Kelanggengan ini tentu harus melewati medan yang sulit. Namun perlu kita simak
kata-katanya berikut ini. “Pelayanan kami
mengalir begitu saja, sepertinya bukan kami yang mengatur. Kami hanya bagian
dari gerakan Roh Allah yang bekerja dengan luar biasa.” Suatu sikap rendah
hati yang luar biasa ditunjukkan dengan pengakuannya terhadap kuasa Tuhan dan
penghargaannya kepada anggota-anggotanya.
Dikatakannya
juga bahwa hubungan antara orang-orang menjadi semakin kental kalau mereka
melewati masa krisis atau menghadapi tantangan besar bersama-sama. Suatu
komitmen luar biasapun diucapkan Billy, “Kita
akan bersama-sama melayani Tuhan sampai Ia datang lagi atau sampai salah satu
di antara kita dipanggil pulang ke surga”.
Satu kunci
penting dalam kepemimpinan Billy adalah Billy selalu memimpin dengan kasih dan
rendah hati. Kasih Tuhan yang ada pada Billy jelas terlihat, menyinari
rekan-rekannya, juga menyinari dunia yang sedang mengamatinya. Demikianlah
kesaksian dari banyak orang yang pernah dekat dengan Billy. Mengutip kalimat
Mother Teresa, “Bukan berapa banyak yang
kita lakukan, tetapi berapa banyak kasih yang kita sertakan dalam perbuatan
kita”.
Mengandalkan
Roh Kudus menjadi dasar utama dan pertama dari kelanggengan tim pelayanan
Billy. Selanjutnya adalah memperlakukan anggota-anggota tim sebagai keluarga
dan menumbuhkan nilai-nilai kasih di dalamnya. Tim pelayanan Billy memang bukan
KTB, namun prinsip kepemimpinannya dapat menjadi contoh bagi setiap pemimpin
KTB untuk menjaga agar KTB mampu bertahan hidup dengan menonjolkan nilai-nilai kasih
sebagai sebuah keluarga.
Pertanyaan
Diskusi
1. Pikirkan
apa saja yang dapat menghambat jalannya KTB, atau bahkan membuat KTB itu mati.
2. Apakah
membuat prioritas untuk ber-KTB itu perlu? Berikan alasannya.
3. Kesulitan
apa saja yang pernah saudara dihadapi dan bagaimana saudara mengatasinya?
Referensi
Dan
William, Membangun dan Memelihara
Kelompok Kecil, Literatur Perkantas, Jakarta, 2009.

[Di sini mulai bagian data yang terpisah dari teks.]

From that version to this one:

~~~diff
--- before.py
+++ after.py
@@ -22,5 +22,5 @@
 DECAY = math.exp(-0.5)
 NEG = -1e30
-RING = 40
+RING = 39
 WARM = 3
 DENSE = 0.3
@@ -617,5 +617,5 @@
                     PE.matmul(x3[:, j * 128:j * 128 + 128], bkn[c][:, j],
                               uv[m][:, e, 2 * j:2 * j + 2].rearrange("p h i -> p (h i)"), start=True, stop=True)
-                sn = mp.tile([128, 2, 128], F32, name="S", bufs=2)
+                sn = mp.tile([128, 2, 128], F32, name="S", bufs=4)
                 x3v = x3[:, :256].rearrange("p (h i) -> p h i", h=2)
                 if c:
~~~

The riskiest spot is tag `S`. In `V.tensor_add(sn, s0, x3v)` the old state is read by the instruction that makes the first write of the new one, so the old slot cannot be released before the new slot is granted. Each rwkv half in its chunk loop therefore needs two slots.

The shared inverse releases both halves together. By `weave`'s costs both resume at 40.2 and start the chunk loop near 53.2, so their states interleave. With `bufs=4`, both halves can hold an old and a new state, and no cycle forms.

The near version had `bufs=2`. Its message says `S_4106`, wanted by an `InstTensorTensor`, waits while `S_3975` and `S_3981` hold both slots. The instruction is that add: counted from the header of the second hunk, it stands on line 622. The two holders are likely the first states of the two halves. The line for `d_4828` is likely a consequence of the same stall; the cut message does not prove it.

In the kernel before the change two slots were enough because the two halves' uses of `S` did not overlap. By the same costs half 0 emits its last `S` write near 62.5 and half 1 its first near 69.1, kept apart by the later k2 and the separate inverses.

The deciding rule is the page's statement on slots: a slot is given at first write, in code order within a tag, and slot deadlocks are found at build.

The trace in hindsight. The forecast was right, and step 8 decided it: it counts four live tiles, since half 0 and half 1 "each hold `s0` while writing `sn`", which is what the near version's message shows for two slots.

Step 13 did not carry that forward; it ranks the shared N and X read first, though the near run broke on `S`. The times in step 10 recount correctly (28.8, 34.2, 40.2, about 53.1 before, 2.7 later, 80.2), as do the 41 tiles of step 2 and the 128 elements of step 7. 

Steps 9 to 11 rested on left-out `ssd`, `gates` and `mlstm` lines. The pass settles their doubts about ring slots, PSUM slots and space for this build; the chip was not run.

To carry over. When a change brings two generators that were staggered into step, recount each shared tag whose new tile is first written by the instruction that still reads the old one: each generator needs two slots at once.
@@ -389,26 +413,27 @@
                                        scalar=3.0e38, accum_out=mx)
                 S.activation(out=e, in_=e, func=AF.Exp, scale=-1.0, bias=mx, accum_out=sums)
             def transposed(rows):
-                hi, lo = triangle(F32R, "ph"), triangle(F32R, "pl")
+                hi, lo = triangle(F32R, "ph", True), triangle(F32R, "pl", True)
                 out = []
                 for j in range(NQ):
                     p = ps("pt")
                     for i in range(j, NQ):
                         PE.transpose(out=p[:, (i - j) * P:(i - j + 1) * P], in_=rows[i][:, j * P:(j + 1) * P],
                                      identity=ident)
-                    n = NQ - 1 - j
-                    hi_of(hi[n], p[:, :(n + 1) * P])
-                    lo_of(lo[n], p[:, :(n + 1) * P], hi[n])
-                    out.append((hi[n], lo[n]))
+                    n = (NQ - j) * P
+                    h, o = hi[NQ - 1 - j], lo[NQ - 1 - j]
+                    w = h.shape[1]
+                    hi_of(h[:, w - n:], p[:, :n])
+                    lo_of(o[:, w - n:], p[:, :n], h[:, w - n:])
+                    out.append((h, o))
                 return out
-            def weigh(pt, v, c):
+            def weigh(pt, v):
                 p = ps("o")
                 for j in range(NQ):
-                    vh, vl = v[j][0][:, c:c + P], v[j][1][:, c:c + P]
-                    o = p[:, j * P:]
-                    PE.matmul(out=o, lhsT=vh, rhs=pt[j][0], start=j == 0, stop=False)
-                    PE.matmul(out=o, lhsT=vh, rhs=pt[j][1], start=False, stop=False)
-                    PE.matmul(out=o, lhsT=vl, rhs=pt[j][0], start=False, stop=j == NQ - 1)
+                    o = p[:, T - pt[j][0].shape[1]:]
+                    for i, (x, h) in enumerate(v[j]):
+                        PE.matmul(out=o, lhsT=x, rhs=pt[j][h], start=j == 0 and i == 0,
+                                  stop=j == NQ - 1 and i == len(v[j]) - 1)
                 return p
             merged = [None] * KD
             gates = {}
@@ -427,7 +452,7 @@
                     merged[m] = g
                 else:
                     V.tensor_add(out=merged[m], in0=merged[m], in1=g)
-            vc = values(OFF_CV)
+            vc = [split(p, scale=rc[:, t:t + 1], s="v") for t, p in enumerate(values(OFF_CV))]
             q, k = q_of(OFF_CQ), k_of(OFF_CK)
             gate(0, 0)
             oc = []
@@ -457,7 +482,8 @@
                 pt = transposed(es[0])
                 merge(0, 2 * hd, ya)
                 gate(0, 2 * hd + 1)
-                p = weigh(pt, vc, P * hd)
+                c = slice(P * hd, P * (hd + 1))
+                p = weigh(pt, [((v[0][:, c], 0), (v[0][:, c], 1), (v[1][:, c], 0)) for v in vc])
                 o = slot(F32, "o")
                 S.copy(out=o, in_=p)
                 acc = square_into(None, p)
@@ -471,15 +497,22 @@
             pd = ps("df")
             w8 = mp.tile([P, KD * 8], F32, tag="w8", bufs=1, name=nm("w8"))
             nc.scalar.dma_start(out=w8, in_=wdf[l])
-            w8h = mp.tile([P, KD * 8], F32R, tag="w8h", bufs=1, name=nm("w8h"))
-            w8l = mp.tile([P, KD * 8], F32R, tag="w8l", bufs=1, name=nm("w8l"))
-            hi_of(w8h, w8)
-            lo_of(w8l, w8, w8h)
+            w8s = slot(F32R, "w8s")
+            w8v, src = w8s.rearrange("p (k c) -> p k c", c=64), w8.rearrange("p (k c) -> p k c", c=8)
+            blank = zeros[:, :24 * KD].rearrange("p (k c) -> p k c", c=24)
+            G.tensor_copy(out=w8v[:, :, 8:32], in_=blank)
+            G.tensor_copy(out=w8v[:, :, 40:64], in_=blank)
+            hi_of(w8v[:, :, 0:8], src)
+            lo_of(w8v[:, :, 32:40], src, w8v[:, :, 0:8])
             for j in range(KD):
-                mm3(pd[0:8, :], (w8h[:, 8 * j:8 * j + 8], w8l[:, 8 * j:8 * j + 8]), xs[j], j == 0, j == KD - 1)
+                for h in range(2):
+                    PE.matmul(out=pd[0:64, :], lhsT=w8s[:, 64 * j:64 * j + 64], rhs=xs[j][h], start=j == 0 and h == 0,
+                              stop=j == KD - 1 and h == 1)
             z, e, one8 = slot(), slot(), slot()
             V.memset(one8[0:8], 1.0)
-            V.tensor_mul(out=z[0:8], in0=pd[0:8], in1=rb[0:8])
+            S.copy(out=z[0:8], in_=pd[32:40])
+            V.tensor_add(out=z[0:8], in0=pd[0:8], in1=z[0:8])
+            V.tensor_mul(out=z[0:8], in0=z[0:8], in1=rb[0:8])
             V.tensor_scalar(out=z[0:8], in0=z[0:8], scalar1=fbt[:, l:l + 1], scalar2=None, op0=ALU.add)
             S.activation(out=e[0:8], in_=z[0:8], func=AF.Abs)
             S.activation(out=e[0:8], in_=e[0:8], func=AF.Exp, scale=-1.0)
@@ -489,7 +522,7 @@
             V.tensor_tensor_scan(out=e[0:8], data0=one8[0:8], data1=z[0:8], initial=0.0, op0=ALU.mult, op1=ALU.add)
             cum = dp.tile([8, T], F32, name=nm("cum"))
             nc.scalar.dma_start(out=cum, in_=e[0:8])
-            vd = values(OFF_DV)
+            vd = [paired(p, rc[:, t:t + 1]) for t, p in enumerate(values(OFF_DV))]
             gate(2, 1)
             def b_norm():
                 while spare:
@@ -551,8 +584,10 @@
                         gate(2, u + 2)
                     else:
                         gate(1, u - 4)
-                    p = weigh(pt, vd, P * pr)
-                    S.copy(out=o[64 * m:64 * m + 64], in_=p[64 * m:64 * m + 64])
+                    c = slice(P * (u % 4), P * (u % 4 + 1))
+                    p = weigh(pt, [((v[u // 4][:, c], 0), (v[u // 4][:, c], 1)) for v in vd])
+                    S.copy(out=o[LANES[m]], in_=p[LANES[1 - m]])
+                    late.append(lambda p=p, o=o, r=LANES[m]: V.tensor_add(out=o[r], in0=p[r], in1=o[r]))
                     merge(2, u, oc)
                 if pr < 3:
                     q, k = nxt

G. Byron Deshler, The Power of the Personal Group, Tidings, Nashville, Tennessee,
1960.
Harold Myra, The Leadership Secret of Billy Graham (Rahasia Kepemimpinan Billy
Graham), Yayasan Baptis Indonesia, Bandung, 2007.
J.
Alex Kirk, Komunitas yang Diubahkan: Buku
Pegangan Pemimpin Kelompok Kecil, Perkantas – Divisi Literatur, Jakarta,
2010.
John Stott, The Radical Disciples (Murid yang Radikal), Literatur Perkantas
Jawa Timur, Surabaya, 2011.
Richard Shelley Taylor, The Disciplined Life: Studies in the Fine Art
of Christian Disciplelsip, Beacon Hill Press, Kansas City, Missouri, 1962.